Mentre lavoravo all’università ricordo che in una occasione desiderai intensamente che mi venisse assegnato un progetto specifico. Sembrava fatto proprio per me dato che io ero l’unica specialista del centro la quale già da anni lavorava su questa tematica particolare, che tra l’altro mi appassionava. Tutti (o quasi) pensavano che io fossi la persona ideale a cui affidarlo ma dato che nella vita non si ottiene tutto ciò che si desidera, il progetto fu affidato a un’altra persona più anziana, che alla fine dovette appoggiarsi ai miei studi e nella mia bibliografia per terminare il lavoro.
Quando chiesi alla mia direttrice perchè prese questa decisione, mi venne risposto che io ero si capace ma troppo giovane.
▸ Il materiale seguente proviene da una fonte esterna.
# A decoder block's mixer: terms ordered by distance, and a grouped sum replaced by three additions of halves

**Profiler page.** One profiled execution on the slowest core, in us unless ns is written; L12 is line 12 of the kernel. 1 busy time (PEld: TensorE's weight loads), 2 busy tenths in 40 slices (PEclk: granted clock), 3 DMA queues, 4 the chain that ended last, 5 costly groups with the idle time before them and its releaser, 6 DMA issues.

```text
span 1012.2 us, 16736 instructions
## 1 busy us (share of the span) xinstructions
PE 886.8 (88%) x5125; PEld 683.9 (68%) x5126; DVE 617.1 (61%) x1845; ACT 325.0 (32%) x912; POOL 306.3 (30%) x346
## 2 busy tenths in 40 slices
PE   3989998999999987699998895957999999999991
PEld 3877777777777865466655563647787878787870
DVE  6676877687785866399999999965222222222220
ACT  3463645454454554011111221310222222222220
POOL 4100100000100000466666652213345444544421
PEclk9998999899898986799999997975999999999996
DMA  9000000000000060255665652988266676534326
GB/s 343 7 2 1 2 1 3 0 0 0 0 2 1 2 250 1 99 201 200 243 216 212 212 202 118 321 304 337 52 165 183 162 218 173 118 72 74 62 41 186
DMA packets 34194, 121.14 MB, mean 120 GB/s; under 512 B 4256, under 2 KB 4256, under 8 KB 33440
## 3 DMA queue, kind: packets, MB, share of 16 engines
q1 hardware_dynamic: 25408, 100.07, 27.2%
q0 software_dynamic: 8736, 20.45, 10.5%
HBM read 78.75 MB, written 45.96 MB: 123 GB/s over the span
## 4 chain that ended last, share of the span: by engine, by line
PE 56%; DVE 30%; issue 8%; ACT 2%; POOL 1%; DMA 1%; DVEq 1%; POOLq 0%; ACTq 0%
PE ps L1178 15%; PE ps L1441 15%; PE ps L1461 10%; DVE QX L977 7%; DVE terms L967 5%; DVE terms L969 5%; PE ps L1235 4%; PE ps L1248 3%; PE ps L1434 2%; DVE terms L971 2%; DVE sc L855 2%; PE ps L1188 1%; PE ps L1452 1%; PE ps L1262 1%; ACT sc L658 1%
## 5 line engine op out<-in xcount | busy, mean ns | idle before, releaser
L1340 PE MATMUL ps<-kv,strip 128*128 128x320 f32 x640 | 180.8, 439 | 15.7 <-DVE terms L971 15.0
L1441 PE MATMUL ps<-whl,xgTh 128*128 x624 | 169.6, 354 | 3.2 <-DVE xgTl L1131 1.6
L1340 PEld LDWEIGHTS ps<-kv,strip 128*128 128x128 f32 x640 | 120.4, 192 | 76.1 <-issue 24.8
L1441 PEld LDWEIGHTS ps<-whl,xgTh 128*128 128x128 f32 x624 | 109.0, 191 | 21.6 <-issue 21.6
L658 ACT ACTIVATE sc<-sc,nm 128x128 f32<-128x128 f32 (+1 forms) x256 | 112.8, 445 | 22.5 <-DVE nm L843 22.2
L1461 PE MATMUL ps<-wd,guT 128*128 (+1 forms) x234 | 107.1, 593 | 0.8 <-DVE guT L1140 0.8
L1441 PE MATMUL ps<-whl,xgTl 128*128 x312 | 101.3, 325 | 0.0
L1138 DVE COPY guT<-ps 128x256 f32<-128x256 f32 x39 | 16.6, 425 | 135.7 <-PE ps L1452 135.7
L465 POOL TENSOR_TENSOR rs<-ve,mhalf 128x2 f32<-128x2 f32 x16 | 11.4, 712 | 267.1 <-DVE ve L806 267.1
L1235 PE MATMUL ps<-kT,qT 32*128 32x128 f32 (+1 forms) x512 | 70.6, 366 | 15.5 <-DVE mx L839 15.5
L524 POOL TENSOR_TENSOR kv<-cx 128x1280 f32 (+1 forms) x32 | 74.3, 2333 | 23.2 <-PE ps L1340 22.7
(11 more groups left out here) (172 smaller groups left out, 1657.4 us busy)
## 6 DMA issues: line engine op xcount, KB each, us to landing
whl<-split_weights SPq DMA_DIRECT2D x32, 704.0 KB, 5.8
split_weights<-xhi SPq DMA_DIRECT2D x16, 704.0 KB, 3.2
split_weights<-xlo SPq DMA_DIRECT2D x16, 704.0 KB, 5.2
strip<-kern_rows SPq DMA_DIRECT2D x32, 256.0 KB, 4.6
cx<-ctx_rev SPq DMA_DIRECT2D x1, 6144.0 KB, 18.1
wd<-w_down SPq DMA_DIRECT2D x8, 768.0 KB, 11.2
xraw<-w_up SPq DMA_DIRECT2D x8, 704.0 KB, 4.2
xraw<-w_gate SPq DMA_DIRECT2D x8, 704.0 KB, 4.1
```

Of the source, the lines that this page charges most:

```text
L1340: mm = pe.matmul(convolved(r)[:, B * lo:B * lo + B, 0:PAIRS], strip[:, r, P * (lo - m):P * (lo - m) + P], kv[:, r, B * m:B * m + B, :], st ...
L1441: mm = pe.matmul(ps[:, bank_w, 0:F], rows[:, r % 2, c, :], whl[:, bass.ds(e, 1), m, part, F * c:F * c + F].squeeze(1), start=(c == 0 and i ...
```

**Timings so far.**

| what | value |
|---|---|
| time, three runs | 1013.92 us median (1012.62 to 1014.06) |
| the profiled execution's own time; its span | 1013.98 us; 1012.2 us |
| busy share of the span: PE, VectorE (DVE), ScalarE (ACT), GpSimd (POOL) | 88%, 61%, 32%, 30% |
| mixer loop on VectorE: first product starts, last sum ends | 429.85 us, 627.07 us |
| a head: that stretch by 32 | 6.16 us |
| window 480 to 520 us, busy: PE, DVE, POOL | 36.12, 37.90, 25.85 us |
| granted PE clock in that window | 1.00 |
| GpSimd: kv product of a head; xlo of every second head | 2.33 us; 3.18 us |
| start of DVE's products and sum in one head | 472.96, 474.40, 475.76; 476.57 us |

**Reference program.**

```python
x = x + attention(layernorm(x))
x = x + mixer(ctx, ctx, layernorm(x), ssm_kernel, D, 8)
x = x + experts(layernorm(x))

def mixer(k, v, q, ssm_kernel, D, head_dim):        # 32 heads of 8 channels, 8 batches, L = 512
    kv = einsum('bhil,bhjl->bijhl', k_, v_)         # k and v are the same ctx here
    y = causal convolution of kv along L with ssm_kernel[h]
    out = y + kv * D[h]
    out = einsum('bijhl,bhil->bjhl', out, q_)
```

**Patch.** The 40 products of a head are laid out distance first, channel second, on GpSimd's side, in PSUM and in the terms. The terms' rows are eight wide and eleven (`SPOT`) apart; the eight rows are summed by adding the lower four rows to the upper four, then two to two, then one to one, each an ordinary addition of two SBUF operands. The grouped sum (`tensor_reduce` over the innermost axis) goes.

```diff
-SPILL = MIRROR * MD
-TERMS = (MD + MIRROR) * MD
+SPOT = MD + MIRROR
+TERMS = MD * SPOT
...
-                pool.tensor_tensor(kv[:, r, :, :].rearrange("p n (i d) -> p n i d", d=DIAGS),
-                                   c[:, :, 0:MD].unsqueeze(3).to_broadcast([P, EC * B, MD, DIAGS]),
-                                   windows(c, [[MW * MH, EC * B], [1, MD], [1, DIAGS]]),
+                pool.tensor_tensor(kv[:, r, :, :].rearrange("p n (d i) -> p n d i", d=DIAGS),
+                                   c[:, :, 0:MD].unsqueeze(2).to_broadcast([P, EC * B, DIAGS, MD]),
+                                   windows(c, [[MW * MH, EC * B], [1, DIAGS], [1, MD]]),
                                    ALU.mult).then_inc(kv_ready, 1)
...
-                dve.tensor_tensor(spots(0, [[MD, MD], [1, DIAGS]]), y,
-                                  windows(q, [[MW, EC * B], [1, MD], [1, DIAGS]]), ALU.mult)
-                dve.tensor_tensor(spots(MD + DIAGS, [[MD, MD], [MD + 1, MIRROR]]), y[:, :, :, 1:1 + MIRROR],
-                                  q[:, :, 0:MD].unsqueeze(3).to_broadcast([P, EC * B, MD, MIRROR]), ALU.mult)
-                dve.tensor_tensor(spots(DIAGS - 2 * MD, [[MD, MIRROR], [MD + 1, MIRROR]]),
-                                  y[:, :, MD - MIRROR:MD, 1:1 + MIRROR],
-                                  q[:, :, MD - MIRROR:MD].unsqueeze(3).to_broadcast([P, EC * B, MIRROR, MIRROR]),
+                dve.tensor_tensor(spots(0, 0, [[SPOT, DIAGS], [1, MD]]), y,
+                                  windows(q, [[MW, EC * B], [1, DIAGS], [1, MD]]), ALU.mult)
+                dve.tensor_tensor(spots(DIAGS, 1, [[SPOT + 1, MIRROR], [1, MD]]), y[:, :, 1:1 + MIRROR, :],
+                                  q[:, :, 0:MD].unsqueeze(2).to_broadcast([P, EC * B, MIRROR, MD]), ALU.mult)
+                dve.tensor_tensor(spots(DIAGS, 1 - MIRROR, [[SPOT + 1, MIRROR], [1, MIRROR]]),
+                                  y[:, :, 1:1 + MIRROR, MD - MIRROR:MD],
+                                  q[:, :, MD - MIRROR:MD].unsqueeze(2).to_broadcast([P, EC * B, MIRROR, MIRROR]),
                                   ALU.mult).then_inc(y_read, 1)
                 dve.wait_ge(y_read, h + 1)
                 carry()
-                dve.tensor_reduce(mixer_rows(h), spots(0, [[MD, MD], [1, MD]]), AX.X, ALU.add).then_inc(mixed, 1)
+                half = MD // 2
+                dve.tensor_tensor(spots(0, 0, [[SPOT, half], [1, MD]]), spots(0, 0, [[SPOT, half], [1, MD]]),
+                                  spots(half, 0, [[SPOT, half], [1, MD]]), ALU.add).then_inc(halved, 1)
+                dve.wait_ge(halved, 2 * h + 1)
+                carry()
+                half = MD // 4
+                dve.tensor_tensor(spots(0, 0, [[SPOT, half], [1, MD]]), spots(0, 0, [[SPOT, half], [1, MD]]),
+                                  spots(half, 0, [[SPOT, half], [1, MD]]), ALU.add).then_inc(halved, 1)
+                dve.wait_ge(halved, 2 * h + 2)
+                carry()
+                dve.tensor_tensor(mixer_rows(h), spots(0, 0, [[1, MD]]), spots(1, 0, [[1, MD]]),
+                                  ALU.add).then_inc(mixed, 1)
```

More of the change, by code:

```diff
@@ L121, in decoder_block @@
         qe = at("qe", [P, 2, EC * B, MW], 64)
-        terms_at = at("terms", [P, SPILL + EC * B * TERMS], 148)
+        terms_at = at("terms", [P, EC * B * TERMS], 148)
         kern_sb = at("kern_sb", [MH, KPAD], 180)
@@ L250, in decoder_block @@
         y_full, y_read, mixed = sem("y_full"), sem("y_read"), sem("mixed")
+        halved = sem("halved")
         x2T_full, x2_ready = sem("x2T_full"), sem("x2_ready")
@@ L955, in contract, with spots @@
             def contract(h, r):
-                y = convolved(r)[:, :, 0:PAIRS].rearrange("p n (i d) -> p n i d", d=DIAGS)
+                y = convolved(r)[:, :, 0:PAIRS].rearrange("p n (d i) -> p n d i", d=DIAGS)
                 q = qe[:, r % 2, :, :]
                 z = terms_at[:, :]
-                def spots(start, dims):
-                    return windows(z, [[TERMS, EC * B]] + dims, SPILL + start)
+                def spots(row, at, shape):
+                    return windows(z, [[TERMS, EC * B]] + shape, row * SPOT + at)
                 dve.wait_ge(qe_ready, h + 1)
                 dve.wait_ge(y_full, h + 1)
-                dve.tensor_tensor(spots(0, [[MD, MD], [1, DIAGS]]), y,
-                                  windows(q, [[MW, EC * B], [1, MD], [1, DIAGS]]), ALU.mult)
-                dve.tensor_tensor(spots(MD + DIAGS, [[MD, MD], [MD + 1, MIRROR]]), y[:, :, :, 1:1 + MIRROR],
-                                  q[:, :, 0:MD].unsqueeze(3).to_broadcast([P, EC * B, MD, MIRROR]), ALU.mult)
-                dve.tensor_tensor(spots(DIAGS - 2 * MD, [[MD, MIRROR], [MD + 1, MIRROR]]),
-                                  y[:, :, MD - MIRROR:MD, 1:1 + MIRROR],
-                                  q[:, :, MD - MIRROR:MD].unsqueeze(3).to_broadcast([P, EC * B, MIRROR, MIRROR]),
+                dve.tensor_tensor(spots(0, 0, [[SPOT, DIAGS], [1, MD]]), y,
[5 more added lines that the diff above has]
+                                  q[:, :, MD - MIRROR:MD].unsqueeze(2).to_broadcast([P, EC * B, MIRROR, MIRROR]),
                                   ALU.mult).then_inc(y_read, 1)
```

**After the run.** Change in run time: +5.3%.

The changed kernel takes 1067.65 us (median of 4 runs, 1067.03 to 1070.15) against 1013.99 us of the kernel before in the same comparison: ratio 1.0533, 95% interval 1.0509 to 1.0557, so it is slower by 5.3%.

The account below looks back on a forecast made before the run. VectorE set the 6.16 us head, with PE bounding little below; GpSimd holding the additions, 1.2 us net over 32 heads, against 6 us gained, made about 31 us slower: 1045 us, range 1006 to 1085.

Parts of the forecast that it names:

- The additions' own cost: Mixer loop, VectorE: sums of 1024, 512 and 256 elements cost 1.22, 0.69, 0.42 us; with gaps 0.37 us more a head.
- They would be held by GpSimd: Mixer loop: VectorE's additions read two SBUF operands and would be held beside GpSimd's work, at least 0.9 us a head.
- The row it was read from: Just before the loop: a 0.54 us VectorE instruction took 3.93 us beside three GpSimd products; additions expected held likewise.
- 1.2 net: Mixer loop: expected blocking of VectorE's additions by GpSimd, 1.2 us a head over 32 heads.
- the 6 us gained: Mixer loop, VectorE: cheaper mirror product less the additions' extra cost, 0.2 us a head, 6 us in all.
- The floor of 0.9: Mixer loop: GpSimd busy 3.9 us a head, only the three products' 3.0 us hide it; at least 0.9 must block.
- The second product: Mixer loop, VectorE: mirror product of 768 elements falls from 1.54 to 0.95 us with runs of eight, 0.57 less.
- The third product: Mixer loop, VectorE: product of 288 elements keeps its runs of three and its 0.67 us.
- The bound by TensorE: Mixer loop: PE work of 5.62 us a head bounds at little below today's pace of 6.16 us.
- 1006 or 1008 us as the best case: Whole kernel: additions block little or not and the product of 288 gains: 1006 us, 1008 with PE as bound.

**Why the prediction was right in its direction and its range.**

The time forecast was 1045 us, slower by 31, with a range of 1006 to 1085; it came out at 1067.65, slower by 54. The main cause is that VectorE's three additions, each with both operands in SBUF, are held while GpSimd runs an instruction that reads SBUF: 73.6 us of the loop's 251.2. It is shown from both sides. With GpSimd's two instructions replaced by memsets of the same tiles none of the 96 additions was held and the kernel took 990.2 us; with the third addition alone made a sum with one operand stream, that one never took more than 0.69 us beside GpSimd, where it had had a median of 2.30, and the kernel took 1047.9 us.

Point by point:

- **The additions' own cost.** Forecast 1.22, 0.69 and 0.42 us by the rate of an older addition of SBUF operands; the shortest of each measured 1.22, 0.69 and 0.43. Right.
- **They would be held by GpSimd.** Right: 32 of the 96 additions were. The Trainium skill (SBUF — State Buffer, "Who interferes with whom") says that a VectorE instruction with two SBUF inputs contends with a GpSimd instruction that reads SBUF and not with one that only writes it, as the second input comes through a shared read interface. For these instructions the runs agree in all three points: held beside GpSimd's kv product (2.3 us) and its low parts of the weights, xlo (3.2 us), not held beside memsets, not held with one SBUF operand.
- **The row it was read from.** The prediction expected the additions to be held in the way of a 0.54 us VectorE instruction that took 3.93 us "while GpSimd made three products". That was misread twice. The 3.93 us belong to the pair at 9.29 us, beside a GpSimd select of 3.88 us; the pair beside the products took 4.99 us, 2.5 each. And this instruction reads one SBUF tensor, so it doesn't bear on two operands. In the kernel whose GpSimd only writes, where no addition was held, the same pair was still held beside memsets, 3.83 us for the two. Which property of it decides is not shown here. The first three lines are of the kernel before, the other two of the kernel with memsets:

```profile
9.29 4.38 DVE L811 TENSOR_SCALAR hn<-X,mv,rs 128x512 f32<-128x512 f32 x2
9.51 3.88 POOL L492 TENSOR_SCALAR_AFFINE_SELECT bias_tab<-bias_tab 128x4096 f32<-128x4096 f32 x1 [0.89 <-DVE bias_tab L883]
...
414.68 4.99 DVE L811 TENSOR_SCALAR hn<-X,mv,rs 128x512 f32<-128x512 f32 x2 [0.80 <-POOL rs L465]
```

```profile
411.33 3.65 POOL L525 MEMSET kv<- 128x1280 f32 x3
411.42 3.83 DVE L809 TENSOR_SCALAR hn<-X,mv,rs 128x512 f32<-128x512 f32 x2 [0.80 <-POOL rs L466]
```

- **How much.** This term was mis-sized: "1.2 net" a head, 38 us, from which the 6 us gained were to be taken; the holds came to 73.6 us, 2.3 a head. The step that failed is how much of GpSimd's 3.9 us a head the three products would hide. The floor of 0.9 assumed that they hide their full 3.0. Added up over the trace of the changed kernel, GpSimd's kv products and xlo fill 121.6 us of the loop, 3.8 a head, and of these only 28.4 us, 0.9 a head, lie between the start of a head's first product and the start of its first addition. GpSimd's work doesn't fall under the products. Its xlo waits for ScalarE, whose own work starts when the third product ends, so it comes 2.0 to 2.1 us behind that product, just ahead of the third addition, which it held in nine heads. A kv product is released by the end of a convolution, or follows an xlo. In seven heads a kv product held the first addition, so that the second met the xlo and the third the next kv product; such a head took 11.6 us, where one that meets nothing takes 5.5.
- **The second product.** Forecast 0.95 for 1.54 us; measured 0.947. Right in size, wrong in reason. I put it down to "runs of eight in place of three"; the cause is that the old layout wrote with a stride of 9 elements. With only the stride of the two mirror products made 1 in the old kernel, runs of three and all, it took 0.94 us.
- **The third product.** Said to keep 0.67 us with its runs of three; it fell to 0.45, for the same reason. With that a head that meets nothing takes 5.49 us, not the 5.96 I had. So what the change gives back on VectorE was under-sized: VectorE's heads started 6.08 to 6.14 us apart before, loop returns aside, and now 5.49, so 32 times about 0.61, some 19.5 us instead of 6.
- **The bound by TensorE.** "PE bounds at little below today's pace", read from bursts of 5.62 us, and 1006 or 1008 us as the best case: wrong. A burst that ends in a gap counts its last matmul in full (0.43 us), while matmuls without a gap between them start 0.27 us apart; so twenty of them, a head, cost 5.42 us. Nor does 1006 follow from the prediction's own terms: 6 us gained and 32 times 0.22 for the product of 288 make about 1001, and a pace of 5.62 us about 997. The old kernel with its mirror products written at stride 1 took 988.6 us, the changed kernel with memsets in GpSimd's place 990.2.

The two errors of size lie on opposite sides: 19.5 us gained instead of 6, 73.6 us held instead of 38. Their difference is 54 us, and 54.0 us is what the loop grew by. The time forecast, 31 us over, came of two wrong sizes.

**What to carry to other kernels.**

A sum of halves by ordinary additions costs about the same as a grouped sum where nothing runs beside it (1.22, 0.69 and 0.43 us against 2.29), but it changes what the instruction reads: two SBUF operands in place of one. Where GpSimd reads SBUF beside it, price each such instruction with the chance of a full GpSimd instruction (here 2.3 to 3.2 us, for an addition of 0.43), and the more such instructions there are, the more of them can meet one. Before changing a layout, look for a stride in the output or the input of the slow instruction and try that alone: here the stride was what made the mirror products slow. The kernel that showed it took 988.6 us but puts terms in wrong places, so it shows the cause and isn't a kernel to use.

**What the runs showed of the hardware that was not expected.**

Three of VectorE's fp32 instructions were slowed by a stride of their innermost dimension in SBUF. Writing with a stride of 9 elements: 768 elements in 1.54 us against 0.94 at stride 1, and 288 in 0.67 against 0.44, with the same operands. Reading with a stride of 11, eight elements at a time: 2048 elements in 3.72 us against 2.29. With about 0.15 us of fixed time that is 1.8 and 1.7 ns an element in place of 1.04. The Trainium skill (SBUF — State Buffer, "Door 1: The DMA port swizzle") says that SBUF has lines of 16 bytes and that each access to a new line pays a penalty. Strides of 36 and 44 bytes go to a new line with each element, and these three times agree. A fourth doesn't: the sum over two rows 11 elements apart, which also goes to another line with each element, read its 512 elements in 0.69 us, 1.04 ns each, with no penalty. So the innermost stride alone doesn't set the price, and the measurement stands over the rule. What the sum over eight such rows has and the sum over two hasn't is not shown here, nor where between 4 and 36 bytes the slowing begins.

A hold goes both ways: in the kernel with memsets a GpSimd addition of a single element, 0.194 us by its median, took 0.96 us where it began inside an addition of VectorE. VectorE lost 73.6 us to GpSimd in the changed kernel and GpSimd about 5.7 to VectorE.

Non chiesi altro, non ne valeva la pena. Oggi sono io la mia direttrice.
Credo che storie come questa siano molto comuni, soprattutto in ambito professionale e scientifico dove si da priorità alle persone più anziane di età, sempre e in qualsiasi caso. Un fenomeno che nel 1968 Merton qualificò come: “Matthew Effect” (Effetto Matteo).
L’Effetto Matteo deve il suo nome ad un passo biblico che si trova nel vangelo di Matteo, che recita queste parole: “a chi ha verrà dato e avrà in abbondanza mentre a chi non ha verrà tolto anche il poco che ha”. Aldilà di quanto giusta o ingiusta possa apparire questa affermazione, è certo che in molti contesti (per non dire in tutti) quelle persone che ottengono alcuni risultati continueranno ad attirare l’attenzione mentre che altri (generalmente i più giovani) devono attendere il loro turno all’ombra dei primi.
Le conseguenze dell’Effetto Matteo hanno due aspetti, normalmente in contrasto tra di loro (cito l’opera di Jiménez):
– L’apporto di una maggiore quantità di benefici, tanto materiali (economici, risorse, premi) come immateriali (privilegi, considerazione, fiducia, potere, stima) per il semplice fatto di essere valorizzati al massimo in una determinata scala.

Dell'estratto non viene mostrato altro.